*** EXERCISE MATERIAL ***
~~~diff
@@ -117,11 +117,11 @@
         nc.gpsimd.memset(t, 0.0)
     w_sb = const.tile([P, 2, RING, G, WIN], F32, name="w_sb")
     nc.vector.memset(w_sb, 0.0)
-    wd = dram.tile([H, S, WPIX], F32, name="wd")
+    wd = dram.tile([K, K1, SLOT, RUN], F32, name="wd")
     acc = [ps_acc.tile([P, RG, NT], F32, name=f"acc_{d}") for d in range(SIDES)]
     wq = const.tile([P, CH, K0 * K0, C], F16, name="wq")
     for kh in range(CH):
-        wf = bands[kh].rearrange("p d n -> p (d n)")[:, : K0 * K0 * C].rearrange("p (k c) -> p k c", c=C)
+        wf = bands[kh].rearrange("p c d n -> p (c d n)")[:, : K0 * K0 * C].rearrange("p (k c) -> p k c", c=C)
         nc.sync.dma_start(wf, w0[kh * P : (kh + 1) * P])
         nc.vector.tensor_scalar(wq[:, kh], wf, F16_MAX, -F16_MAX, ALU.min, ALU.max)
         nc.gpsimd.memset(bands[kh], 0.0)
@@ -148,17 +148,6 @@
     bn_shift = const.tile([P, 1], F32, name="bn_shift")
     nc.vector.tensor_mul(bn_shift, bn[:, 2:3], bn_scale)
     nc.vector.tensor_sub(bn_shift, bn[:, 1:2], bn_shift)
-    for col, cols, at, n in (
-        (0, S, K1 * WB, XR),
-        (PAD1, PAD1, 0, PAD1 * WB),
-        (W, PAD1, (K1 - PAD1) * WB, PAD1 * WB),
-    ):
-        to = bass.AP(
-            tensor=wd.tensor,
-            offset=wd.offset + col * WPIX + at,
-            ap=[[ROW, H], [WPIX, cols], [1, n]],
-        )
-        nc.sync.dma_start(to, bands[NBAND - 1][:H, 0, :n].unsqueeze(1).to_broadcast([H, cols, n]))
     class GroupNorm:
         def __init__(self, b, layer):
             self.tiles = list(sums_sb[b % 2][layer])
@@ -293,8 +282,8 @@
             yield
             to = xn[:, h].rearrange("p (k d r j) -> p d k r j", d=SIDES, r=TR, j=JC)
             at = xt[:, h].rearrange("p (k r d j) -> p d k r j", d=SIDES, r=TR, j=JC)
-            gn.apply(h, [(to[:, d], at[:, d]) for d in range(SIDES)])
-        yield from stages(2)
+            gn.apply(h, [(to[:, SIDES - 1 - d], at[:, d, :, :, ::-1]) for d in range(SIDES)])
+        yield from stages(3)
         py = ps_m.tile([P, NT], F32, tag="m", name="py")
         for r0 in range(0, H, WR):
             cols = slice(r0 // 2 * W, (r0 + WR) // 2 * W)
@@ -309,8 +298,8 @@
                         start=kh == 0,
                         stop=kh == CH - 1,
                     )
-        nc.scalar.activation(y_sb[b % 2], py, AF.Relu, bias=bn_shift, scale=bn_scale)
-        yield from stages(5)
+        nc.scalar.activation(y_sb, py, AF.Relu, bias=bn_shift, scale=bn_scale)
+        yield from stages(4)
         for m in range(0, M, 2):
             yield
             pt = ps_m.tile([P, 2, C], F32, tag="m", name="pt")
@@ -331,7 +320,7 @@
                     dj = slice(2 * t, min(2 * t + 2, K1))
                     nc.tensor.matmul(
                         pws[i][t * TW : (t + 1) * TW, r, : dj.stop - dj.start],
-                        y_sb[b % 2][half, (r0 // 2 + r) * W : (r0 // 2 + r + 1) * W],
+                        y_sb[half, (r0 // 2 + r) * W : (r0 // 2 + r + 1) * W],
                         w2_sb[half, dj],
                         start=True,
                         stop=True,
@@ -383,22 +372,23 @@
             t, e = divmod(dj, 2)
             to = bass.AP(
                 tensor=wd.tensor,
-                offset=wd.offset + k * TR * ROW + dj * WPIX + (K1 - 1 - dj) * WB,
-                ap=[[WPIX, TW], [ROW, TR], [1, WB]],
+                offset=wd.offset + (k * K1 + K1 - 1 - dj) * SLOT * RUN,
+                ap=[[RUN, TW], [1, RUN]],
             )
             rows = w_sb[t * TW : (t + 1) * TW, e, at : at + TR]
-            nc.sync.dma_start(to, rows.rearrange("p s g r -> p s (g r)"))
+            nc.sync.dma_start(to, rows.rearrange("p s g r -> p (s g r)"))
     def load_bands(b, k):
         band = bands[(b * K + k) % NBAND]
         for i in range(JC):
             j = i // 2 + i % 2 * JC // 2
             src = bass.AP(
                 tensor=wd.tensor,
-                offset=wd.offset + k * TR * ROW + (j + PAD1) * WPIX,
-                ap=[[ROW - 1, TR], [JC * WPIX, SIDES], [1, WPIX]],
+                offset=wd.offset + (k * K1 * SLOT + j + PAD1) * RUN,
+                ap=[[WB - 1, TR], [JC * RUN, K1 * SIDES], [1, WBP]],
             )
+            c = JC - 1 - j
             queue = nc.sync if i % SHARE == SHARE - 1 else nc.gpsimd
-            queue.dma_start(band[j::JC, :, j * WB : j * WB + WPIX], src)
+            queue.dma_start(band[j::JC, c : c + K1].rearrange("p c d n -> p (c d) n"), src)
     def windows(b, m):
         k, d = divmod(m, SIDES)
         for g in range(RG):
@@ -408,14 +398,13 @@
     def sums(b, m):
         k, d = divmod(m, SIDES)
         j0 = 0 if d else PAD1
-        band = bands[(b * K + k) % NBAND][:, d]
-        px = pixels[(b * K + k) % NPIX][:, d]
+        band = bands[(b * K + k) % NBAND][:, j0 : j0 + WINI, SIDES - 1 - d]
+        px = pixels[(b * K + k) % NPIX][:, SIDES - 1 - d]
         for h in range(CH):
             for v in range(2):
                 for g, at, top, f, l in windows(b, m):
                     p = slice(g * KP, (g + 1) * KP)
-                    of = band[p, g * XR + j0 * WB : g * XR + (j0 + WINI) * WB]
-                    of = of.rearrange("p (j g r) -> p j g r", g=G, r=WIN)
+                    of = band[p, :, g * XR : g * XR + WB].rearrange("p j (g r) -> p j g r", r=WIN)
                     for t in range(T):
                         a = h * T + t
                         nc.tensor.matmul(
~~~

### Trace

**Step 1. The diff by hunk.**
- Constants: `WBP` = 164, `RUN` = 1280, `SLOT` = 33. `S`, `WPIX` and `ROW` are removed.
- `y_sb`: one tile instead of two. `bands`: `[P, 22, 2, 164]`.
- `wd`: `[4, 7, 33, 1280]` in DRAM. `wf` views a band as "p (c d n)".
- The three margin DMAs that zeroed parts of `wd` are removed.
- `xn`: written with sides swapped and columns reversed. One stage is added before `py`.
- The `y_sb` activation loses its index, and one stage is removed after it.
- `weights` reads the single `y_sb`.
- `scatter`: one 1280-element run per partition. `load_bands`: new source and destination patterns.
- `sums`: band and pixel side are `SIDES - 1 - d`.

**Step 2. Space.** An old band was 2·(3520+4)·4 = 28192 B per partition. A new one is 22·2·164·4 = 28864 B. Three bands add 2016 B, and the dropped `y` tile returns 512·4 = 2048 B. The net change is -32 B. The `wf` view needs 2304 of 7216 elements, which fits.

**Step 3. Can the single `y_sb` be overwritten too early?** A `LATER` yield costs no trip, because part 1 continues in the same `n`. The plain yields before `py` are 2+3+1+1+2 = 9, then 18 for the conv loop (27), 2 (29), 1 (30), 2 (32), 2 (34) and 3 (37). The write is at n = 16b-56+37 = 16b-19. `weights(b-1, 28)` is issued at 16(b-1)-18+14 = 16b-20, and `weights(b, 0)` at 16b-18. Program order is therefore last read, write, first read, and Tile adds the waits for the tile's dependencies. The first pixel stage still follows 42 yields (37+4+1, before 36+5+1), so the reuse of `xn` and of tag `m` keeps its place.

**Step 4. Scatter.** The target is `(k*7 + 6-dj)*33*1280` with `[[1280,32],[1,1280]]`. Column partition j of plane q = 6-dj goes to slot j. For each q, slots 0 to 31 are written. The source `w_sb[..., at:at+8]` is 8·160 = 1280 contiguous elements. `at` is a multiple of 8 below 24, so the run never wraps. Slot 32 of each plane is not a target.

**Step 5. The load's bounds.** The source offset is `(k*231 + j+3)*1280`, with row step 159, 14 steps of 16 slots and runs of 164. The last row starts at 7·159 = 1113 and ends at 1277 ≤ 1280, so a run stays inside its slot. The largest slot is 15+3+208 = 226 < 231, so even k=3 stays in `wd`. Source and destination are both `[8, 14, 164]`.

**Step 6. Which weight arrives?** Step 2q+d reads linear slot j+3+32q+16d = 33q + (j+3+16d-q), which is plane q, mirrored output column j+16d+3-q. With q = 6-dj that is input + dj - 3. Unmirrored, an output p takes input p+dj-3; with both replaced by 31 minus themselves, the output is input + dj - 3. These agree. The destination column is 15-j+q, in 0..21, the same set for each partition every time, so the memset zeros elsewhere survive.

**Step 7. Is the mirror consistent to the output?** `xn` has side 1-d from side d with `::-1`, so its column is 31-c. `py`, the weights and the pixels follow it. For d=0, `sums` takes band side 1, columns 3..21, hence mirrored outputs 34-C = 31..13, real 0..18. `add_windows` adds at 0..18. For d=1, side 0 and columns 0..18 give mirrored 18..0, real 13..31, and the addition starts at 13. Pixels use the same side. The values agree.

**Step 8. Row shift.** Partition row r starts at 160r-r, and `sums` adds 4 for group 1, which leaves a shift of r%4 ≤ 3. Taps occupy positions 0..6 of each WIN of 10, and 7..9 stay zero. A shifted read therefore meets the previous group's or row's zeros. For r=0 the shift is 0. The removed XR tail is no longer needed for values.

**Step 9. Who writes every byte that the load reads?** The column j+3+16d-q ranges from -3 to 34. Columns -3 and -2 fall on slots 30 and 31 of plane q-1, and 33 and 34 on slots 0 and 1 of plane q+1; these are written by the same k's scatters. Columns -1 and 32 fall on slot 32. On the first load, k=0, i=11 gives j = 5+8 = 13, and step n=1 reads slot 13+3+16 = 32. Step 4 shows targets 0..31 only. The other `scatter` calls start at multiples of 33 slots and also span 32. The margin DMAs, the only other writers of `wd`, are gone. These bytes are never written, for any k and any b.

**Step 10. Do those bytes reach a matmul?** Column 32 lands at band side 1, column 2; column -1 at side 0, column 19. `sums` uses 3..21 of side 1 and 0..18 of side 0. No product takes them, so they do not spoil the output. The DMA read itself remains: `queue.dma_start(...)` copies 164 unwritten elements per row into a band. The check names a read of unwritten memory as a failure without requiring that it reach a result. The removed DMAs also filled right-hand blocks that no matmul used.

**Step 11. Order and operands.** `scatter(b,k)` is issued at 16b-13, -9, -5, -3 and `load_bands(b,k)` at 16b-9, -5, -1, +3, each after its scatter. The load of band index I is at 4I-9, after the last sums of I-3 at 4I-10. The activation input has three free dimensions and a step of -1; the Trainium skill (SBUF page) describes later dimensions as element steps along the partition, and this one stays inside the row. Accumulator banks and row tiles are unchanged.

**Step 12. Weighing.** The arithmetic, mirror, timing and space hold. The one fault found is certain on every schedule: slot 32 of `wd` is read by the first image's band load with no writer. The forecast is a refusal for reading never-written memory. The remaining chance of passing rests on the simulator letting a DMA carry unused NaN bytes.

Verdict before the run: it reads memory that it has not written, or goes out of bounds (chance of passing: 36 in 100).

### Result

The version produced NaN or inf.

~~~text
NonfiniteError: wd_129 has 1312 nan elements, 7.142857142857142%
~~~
*** End of EXERCISE MATERIAL ***
ASSIGNED TASK: Would you print, exactly as written, every line above from the one holding "5. The load's" through the one holding "The values agree.", with both included and no other lines?

TASK RESULT:
**Step 5. The load's bounds.** The source offset is `(k*231 + j+3)*1280`, with row step 159, 14 steps of 16 slots and runs of 164. The last row starts at 7·159 = 1113 and ends at 1277 ≤ 1280, so a run stays inside its slot. The largest slot is 15+3+208 = 226 < 231, so even k=3 stays in `wd`. Source and destination are both `[8, 14, 164]`.

**Step 6. Which weight arrives?** Step 2q+d reads linear slot j+3+32q+16d = 33q + (j+3+16d-q), which is plane q, mirrored output column j+16d+3-q. With q = 6-dj that is input + dj - 3. Unmirrored, an output p takes input p+dj-3; with both replaced by 31 minus themselves, the output is input + dj - 3. These agree. The destination column is 15-j+q, in 0..21, the same set for each partition every time, so the memset zeros elsewhere survive.

**Step 7. Is the mirror consistent to the output?** `xn` has side 1-d from side d with `::-1`, so its column is 31-c. `py`, the weights and the pixels follow it. For d=0, `sums` takes band side 1, columns 3..21, hence mirrored outputs 34-C = 31..13, real 0..18. `add_windows` adds at 0..18. For d=1, side 0 and columns 0..18 give mirrored 18..0, real 13..31, and the addition starts at 13. Pixels use the same side. The values agree.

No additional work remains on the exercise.